Water Stress in Orchards

Pre-visual water stress detection in orchards is potentially extremely valuable to fruit and nut growers. By the time visual water stress symptoms, such as leaf wilting or leaf discoloration, are present in the orchard, some level of economic loss has likely already occurred, depending on the stage of the crop. Soil-level moisture sensors, or  even sap flow sensors, can be very helpful in determining optimum irrigation strategy for orchards, but these tools are limited, because they can only measure the immediate area where the sensor is placed. This is likely not very helpful in determining overall irrigation distribution uniformity, or in detecting areas where there is a problem with irrigation equipment (clogs, or leaks). For this reason, remote sensing may be a useful option for growers.

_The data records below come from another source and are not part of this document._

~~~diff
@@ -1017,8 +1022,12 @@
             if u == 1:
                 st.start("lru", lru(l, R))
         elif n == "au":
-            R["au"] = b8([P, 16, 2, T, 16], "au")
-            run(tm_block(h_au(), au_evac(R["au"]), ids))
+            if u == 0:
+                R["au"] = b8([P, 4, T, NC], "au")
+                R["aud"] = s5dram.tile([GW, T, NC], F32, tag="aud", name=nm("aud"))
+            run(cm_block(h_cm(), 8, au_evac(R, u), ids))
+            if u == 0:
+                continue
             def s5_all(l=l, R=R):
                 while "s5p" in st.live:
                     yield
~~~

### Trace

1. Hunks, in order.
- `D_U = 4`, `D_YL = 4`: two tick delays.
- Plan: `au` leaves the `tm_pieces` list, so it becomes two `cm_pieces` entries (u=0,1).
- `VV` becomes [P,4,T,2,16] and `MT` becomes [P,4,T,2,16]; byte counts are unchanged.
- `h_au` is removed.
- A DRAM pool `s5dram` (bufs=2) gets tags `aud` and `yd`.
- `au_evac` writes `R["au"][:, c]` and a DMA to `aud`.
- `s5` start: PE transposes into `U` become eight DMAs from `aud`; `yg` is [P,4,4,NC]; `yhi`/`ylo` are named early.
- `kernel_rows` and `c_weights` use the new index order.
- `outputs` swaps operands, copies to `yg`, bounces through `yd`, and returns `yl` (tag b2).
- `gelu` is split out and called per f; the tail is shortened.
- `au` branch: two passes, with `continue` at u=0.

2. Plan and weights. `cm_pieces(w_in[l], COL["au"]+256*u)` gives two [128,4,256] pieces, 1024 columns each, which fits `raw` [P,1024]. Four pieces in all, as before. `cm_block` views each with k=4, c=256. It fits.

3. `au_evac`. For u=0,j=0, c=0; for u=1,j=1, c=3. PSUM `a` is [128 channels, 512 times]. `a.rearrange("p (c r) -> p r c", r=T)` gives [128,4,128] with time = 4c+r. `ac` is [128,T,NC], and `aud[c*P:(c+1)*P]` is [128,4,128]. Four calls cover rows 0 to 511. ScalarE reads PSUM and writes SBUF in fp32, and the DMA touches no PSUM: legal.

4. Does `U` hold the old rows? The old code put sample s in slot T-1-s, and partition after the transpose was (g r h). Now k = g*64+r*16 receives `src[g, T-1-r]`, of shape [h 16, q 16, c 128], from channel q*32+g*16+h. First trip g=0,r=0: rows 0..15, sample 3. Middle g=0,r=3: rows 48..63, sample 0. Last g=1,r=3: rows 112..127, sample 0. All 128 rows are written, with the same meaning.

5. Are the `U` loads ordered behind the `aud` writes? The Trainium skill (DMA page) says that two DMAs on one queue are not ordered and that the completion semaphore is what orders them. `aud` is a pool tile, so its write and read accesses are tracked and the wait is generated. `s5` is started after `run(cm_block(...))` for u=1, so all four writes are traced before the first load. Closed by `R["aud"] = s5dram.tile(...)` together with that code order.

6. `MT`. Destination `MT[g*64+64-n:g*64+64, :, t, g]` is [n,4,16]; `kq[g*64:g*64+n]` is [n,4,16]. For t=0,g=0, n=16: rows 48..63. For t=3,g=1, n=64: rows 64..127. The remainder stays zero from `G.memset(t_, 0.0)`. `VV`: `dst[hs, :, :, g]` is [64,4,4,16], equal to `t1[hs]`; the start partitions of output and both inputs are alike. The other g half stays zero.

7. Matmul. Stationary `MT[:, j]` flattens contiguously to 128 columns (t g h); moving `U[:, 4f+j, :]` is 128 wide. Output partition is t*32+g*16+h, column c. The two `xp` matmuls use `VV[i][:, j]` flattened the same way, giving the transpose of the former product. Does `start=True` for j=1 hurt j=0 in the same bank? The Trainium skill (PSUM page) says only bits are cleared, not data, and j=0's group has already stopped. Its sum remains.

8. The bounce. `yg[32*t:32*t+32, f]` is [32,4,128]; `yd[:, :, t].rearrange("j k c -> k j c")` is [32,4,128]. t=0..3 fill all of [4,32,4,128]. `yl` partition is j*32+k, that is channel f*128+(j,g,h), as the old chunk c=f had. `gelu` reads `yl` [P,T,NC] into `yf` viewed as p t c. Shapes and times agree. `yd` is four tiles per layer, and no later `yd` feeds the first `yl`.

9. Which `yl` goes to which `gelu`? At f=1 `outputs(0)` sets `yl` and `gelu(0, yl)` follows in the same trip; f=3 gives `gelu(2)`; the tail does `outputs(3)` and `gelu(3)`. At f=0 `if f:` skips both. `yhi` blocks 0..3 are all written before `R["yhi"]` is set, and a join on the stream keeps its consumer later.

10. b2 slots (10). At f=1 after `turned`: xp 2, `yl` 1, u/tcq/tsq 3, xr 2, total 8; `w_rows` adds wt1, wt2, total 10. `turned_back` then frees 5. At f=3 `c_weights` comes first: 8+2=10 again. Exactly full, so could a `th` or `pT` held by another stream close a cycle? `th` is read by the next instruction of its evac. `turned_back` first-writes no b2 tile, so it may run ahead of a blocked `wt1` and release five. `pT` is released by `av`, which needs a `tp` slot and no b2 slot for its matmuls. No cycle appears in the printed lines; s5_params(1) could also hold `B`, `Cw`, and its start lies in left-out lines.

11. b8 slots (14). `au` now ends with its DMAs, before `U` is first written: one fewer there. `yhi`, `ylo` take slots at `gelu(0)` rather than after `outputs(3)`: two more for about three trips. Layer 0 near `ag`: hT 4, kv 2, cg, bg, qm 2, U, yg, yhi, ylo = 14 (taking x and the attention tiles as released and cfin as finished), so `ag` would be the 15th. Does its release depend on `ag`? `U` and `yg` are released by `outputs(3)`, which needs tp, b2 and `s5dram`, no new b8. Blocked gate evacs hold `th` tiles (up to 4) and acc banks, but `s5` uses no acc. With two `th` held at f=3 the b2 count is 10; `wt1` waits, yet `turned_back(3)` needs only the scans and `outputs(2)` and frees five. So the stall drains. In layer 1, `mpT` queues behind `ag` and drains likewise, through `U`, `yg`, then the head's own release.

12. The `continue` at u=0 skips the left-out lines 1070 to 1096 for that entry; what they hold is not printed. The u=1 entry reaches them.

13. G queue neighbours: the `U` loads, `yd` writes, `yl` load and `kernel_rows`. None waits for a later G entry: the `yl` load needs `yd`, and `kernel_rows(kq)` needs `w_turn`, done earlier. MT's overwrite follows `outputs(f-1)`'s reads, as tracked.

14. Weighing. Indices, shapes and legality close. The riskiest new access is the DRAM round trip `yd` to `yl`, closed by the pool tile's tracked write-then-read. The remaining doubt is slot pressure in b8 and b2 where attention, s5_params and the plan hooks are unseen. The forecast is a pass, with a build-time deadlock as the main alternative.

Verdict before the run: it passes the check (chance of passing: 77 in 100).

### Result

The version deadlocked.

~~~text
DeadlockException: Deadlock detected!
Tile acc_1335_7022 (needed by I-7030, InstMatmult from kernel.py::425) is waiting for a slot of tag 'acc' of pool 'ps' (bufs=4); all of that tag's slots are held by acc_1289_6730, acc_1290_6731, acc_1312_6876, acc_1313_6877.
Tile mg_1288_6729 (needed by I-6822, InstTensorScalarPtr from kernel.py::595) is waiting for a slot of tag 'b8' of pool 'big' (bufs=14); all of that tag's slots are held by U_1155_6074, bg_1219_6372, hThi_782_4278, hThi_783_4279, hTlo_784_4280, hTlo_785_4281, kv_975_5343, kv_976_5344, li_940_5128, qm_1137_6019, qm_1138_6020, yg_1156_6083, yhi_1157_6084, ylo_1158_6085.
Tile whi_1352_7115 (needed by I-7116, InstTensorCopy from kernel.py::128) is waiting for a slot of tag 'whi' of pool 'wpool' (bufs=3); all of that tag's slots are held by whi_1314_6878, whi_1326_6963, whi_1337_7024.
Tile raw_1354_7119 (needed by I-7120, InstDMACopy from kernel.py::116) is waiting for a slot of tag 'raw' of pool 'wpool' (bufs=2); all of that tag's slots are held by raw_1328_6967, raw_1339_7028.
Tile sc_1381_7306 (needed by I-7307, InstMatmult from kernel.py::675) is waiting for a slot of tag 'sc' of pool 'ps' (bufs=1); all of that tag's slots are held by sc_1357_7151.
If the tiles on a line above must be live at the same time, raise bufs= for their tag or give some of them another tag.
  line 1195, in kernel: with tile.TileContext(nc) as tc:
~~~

Advancements in Remote Sensing

Remote sensing, using aerial imagery, in orchards is a very useful tool, especially when covering large amounts of acreage that would be difficult to individually scout every row, on a regular basis. There are several companies (such as CeresMavrx ,Terravion, and others) that offer remote sensing services that are increasingly more affordable for growers. One historical use of remote sensing is thermal imaging to detect difference in temperature through plant canopy, which can be indirectly related  to water use or, potential water need by the plants. However, there are now spectral vegetative plant indices that can use high resolution aerial images to detect water stress, and other plant functions, before any visible symptoms appear, allowing growers a more rapid response time to prevent economic loss.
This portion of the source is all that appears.